El aumento alarmante de la obesidad tiene preocupadas a algunas élites de Occidente, no tanto por su incidencia en la salud de los ciudadanos, sino por los onerosos costos económicos que conlleva para las arcas públicas de los países afectados. Diseñar y aplicar políticas efectivas para revertir este panorama no es sencillo, debido a que los empresarios de las industrias alimenticias son reacios a modificar sus productos más tóxicos.

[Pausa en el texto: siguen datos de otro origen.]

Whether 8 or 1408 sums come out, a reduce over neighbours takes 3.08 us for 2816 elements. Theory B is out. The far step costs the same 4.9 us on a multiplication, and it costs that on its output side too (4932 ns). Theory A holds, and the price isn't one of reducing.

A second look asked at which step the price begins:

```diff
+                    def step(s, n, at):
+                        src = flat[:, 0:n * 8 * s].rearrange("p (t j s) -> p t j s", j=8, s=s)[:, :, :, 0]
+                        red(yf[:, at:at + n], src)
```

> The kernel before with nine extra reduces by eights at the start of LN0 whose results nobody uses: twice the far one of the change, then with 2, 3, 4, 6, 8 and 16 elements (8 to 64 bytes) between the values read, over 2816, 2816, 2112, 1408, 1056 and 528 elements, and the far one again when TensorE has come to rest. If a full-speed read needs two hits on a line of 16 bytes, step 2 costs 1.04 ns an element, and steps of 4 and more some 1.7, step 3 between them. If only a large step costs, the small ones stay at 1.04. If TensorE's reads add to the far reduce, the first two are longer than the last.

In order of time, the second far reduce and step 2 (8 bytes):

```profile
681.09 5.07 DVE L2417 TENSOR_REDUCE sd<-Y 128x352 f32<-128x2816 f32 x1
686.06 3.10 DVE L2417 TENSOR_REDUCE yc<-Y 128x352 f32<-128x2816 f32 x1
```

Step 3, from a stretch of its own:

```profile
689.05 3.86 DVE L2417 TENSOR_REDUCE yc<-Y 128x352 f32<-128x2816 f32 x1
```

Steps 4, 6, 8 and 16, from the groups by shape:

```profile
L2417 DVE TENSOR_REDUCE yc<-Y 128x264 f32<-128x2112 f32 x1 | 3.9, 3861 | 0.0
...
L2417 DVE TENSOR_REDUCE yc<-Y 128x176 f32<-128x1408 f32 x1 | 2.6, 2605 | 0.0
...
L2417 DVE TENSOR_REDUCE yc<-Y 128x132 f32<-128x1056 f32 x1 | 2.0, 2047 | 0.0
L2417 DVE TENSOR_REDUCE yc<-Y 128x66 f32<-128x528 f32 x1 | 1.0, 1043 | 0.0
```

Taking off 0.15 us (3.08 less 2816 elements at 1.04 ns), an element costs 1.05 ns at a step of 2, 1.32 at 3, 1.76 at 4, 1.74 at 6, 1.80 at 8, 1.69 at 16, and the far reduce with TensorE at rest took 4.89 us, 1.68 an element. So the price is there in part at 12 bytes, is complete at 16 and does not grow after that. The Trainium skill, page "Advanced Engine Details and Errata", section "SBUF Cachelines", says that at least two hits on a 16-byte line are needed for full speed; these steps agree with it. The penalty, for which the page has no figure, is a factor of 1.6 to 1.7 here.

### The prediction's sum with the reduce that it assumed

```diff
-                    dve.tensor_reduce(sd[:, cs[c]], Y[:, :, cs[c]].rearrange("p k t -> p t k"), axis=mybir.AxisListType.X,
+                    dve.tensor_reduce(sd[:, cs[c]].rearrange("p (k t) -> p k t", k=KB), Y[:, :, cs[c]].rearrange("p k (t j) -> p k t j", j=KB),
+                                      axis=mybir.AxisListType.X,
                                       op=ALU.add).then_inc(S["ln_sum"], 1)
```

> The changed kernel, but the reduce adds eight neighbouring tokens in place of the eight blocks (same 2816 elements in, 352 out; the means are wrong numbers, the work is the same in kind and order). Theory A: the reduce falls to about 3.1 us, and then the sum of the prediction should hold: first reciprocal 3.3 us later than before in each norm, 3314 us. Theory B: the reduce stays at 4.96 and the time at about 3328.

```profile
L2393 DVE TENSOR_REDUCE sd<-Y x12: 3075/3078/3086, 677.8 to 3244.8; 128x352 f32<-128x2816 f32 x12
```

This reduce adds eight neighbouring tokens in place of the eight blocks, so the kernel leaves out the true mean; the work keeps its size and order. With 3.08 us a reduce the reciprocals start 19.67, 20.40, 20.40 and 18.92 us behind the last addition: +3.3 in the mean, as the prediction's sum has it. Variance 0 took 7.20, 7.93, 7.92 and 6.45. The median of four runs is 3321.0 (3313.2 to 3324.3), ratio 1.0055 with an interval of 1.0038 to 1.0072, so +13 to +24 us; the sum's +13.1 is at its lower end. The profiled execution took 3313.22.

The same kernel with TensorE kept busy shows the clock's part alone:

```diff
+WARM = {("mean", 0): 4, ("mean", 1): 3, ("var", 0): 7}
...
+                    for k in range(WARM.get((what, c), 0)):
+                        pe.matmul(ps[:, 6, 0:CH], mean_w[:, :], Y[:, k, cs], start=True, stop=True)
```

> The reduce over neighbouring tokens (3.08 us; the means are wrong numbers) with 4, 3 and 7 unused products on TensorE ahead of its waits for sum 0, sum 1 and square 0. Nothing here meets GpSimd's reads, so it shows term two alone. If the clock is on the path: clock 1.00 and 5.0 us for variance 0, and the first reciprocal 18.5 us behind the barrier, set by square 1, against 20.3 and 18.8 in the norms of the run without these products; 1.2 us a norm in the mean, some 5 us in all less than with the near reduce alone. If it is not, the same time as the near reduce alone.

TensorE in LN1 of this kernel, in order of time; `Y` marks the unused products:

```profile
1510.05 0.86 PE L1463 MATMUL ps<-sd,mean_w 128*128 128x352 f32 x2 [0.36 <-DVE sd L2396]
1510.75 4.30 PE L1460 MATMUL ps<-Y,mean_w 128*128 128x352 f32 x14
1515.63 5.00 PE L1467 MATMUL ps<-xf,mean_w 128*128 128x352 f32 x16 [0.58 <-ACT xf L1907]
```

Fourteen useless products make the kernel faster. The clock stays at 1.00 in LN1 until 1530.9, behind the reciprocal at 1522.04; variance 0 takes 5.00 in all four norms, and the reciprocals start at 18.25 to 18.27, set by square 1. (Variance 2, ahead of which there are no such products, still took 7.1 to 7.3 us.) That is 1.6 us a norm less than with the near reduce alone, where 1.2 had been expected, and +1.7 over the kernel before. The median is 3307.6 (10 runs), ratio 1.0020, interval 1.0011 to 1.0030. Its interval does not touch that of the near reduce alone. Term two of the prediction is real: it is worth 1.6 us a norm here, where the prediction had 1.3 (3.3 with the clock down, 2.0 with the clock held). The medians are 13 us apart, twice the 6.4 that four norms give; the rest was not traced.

De ahí que las presiones ejercidas por parte de este sector hacia los gobiernos y legisladores sean brutalmente desmesuradas, incluso coercitivas. Además, cada día demuestran con actos impresentables que la cantinela de la neutralidad científica es una verdadera ilusión óptica. Los conglomerados de la nutrición venenosa han gastado fortunas en investigaciones hechas a la medida para refutar mañosamente, y con supuestas certezas incontestables, el efecto negativo que los ingredientes de sus mejunjes producen en el organismo humano.

En Estados Unidos han logrado desviar la atención financiando campañas para cargarle las tintas al ejercicio, como medio para evitar el embarnecimiento corporal. Esto ha generado una nuevo espejismo oftálmico y, claro, un inédito nicho para la irrupción veloz de los negocios de tortura de los cuerpos, conocidos coloquialmente como Gyms.

Y los gorditos y las gorditas del mundo, zombificados por la propaganda saludable, ingresan masivamente a estos modernos centros de mortificación con la esperanza de rebajar kilos a granel y tallas a raudales.

Mas el engaño se revela cuando éstos perciben que se requiere correr un par de horas a una velocidad de 8 kilómetros, para apenas quemar el combo de hamburguesa, papas fritas y chesco que se endilgaron en la comida o en la cena. ¡Hasta la vista, baby!

Ese jaleo oficial del “¡Chécate, mídete y muévete!” es una patraña colosal, pero no hace olas al negocio de la desnutrición rampante. Deschatarrizar la alimentación es una tarea compleja y valiente, hace falta ilegalizar ingredientes nocivos, como las grasas trans, penalizar y educar con información veraz a los ciudadanos.